A Prediction Method for the Crack Propagation Risk Level of Rolling Bearings Based on the Finite Element-Neural Network Decoupling Framework
摘要
Accurate and effective calculation of the range of equivalent stress intensity factors is crucial for assessing the risk level of crack propagation in rolling bearings. In order to improve the calculation efficiency of the initial crack stress intensity factor range of rolling bearings, this study proposes a finite element neural network decoupling framework. This approach preserves physical mechanisms via finite element analysis while enabling real-time prediction through neural networks. First, a precise finite element model of GCr15 bearing steel was established. Stress intensity factors at the crack tip were computed through interactive analysis between ABAQUS and FRANC3D, with FRANC3D verifying finite element mesh convergence (Hertz contact error < 5%) prior to stress intensity factor calculation. Subsequently, a dataset of 216 samples was constructed, incorporating loading conditions, crack geometric parameters, and corresponding stress intensity factor range values. Bayesian regularization was employed to mitigate overfitting in this limited sample size (216 data points). A dual-hidden-layer Bayesian Regularized Backpropagation Neural Network (15 nodes/layer) was designed, with the two-hidden-layer architecture determined through sensitivity analysis, to achieve rapid prediction of stress intensity factor range.
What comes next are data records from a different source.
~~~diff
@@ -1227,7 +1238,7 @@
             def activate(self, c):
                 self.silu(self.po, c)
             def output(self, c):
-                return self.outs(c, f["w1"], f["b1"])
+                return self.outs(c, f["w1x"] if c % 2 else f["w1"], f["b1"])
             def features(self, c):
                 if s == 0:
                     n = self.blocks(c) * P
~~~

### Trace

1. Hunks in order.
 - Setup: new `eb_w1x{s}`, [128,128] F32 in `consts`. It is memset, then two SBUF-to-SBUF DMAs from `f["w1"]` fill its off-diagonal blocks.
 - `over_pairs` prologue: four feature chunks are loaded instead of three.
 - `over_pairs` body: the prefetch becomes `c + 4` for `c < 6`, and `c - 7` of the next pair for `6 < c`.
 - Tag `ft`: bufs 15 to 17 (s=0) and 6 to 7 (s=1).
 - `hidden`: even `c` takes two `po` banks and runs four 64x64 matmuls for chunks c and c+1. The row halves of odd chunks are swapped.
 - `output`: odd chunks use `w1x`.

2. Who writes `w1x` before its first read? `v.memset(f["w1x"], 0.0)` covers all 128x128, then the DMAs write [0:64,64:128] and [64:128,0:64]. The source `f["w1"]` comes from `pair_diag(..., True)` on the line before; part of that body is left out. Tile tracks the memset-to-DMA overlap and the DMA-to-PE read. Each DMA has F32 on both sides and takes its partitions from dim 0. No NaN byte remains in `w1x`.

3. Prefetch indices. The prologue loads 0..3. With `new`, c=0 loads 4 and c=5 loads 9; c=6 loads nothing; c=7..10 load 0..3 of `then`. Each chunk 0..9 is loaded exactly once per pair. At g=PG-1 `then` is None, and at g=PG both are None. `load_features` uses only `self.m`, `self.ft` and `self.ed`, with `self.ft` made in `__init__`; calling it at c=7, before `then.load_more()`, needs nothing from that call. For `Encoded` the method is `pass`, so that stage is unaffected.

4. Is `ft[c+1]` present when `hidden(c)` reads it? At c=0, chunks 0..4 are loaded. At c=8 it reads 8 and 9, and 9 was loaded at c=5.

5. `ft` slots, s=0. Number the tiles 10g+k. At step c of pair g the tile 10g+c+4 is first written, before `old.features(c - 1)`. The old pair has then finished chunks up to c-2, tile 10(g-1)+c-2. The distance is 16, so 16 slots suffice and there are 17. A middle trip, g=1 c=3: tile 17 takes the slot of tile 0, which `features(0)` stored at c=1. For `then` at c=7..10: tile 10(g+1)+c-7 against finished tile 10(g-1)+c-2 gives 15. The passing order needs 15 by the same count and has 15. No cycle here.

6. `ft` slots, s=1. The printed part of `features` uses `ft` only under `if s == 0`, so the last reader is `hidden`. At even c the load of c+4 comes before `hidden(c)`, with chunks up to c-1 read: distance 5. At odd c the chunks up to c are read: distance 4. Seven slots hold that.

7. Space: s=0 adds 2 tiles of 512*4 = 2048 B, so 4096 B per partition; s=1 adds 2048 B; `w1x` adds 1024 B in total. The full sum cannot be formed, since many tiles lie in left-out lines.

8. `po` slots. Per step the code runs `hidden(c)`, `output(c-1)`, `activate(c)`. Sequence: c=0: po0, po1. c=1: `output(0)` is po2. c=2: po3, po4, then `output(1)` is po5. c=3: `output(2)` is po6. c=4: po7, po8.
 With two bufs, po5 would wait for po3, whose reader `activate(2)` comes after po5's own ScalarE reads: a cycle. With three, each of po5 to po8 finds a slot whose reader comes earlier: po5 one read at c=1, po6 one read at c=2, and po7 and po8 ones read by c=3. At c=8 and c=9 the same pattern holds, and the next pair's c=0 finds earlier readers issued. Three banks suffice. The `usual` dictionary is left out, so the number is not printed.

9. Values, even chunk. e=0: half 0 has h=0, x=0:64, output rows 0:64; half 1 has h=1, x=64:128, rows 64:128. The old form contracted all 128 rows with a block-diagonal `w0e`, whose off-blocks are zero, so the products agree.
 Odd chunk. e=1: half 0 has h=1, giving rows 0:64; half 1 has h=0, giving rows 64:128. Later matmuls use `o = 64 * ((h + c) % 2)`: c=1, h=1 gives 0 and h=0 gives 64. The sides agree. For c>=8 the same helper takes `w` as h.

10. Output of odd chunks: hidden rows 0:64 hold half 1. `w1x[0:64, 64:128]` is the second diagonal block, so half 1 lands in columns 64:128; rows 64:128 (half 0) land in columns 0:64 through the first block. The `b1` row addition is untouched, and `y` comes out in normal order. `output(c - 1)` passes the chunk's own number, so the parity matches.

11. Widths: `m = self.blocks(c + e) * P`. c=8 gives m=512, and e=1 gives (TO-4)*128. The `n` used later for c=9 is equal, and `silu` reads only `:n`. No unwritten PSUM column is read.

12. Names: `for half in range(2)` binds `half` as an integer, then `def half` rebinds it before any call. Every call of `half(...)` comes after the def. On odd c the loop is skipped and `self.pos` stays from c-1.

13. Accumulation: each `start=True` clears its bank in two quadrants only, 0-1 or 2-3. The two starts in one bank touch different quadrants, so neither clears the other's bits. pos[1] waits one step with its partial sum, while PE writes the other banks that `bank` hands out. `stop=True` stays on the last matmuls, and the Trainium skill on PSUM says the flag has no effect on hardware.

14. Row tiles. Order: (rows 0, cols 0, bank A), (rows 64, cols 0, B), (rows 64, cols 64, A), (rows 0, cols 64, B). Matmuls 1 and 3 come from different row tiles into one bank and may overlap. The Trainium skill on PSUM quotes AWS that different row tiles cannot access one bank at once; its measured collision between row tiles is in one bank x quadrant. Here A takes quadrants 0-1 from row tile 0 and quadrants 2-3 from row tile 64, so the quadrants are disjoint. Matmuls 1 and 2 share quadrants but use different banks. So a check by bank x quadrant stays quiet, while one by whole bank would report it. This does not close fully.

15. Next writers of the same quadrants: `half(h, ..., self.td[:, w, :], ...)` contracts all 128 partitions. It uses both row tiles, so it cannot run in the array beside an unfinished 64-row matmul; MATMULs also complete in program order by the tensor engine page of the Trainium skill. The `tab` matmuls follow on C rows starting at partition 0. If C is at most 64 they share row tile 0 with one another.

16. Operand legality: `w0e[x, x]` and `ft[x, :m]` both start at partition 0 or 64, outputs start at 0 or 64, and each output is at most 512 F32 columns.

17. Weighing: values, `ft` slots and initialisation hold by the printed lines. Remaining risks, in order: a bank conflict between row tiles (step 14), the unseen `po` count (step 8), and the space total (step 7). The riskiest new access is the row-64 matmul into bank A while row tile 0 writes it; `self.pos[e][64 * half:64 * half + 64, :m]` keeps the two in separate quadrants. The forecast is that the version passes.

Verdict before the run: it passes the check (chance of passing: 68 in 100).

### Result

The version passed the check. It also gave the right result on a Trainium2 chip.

The proposed model achieved a mean absolute percentage error of just 3.61% on the test set, with prediction errors below 7% for unseen parameters. Compared to conventional simulations, this framework improved computational efficiency by over 90%, reducing the stress intensity factor range prediction time from hours to seconds. This method provides a robust and effective engineering solution for rapidly assessing the risk level of crack propagation in rolling bearings.